İslam İşbirliği Teşkilatı'nı eleştirdi
BAŞBAKAN Yardımcısı Bekir Bozdağ, “Arakan’da yaşananlara sadece Birleşmiş Milletler değil, aynı zamanda İslam İşbirliği Teşkilatı da kendi özgül ağırlığına uygun karşı bir tutum maalesef geliştiremedi. İslam ülkeleri de kendi arasında ortak bir tutumu ortaya koyamadı” dedi.
Abone olBaşbakan Yardımcısı Bozdağ, bayram ziyaretleri için geldiği
Yozgat’ta, partilileriyle bayramlaştı, Valilik tarafından
düzenlenen bayramlaşma törenine katıldı. Daha sonra Ak Parti Yozgat
İl teşkilatı ziyaretinde konuşan Bozdağ, Türkiye’de olduğu gibi
Müslümanların yaşadığı bütün coğrafyalarda bayramın, huzur, güven
ve barış içerisinde geçmesini temenni etti. Bozdağ, şunları
söyledi:
“Maalesef dünyanın pek çok yerinde huzur, güven, barış ortamı
Türkiye gibi değil.
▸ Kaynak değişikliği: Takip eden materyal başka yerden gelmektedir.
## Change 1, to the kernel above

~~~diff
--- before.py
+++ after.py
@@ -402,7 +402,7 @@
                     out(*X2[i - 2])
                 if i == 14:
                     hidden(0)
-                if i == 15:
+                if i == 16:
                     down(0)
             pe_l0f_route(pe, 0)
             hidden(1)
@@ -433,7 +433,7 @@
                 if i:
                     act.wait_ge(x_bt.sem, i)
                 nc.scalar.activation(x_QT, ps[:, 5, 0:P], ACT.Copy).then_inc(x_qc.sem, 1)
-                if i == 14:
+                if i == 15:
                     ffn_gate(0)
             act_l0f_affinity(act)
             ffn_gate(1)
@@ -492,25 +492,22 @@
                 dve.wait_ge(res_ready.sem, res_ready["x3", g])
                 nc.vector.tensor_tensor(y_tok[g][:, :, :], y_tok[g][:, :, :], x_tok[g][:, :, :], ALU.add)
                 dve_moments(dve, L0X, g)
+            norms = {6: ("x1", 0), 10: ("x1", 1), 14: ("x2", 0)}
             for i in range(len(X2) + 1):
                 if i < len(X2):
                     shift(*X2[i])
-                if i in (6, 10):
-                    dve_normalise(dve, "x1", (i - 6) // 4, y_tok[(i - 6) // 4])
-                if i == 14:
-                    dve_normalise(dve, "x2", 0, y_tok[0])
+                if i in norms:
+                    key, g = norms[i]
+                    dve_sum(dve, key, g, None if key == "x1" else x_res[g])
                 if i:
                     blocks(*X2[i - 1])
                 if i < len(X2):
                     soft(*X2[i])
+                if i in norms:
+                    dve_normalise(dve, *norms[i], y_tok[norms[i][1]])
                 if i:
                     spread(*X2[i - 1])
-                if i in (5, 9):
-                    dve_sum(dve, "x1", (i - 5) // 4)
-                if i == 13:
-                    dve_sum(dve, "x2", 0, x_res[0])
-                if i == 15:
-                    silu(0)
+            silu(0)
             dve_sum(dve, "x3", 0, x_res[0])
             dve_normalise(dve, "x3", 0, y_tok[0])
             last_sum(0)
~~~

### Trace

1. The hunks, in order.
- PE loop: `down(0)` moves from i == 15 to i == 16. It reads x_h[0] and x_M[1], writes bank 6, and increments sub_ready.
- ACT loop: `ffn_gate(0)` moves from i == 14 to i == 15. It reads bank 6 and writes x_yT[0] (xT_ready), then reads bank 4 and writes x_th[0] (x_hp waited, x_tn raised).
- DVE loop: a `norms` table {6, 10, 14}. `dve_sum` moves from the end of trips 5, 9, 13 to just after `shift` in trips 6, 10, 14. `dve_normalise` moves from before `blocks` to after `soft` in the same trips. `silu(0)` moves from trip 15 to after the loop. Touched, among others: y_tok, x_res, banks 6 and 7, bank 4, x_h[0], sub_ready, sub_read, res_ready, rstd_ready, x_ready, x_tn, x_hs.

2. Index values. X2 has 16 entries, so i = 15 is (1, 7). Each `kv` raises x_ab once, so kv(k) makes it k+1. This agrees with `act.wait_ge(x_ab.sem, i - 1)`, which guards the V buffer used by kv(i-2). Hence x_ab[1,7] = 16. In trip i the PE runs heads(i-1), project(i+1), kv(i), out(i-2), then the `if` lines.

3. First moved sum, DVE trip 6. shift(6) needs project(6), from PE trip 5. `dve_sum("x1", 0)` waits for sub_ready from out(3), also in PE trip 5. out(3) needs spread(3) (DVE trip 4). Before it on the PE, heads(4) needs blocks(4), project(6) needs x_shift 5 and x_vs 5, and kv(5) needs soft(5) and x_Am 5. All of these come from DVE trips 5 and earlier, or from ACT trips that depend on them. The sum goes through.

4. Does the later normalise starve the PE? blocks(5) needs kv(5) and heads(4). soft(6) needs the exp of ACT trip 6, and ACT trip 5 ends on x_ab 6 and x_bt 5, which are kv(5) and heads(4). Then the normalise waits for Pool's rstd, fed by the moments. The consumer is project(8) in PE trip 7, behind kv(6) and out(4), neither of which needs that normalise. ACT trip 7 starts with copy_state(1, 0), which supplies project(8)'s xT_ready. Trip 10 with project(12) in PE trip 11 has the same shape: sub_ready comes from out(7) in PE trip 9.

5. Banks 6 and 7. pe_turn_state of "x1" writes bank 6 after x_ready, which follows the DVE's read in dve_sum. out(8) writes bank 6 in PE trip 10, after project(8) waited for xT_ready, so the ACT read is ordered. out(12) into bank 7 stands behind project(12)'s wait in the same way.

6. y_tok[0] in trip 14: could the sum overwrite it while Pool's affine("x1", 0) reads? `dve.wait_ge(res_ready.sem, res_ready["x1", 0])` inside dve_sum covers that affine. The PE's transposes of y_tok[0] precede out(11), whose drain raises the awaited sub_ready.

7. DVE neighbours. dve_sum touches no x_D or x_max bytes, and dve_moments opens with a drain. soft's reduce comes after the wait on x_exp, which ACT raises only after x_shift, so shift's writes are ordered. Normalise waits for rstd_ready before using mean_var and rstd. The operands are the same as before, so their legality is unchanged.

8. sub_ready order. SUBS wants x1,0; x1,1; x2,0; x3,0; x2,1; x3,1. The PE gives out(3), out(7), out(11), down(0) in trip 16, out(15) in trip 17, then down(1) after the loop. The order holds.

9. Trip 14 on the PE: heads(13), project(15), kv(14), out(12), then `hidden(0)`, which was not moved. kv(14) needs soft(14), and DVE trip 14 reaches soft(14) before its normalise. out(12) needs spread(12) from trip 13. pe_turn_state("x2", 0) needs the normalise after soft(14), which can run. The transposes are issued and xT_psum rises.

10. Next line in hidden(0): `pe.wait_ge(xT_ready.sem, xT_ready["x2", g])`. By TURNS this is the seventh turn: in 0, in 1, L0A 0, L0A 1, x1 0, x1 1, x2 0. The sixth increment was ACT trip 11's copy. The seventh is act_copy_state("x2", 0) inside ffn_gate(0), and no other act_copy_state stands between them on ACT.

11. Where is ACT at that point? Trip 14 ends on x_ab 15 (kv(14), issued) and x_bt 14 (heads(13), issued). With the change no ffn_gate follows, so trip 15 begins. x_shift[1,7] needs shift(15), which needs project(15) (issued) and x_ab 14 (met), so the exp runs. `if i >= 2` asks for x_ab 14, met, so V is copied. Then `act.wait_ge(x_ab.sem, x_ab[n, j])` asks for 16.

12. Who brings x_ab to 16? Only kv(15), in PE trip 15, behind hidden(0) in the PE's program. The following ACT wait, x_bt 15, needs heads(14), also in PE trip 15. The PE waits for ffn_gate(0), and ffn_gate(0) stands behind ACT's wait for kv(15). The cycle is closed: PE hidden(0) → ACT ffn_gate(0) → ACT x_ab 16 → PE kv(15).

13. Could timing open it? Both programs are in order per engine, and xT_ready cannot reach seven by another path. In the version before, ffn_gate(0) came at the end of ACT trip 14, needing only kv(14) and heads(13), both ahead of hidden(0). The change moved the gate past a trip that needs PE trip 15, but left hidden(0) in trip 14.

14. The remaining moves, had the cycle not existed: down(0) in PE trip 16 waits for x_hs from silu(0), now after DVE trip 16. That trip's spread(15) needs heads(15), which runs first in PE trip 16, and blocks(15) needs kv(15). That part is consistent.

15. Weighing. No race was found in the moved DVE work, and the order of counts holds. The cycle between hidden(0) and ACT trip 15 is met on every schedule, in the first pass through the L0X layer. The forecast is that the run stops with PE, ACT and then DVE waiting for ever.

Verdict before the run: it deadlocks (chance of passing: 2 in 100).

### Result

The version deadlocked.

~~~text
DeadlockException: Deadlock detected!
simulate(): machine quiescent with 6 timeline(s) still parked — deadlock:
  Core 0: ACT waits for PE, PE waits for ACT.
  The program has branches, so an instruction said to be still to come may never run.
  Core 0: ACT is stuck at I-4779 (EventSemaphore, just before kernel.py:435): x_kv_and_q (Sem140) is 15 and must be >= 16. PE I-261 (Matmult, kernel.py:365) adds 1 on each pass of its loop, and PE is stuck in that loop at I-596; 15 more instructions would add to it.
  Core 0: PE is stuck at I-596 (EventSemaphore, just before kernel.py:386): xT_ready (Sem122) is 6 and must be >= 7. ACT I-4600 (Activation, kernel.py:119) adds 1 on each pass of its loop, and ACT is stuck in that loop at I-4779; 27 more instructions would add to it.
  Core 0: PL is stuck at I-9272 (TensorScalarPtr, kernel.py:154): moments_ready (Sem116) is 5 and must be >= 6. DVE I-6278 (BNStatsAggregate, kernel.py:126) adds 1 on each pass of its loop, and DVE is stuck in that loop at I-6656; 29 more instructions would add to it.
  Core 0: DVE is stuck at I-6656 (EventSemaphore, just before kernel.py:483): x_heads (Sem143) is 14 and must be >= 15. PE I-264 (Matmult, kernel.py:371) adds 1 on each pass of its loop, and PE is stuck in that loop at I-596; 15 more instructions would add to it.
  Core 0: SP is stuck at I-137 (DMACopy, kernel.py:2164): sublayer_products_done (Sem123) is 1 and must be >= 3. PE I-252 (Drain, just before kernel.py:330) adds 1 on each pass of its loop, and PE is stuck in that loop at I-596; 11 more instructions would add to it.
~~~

Pek çok yerde kan var, gözyaşı var, ölülerini
arayan, onları gömmek için uğraşan şehit yakınları var, gazilerinin
tedavileriyle uğraşanlar var. Bütün bu fotoğraf içerisinde bizler
bayram yapıyoruz. Bayramı, bayram tadında yapamayan milyonlar var.
Allah onlara da bayramı bayram gibi yapmayı nasip etsin diyorum.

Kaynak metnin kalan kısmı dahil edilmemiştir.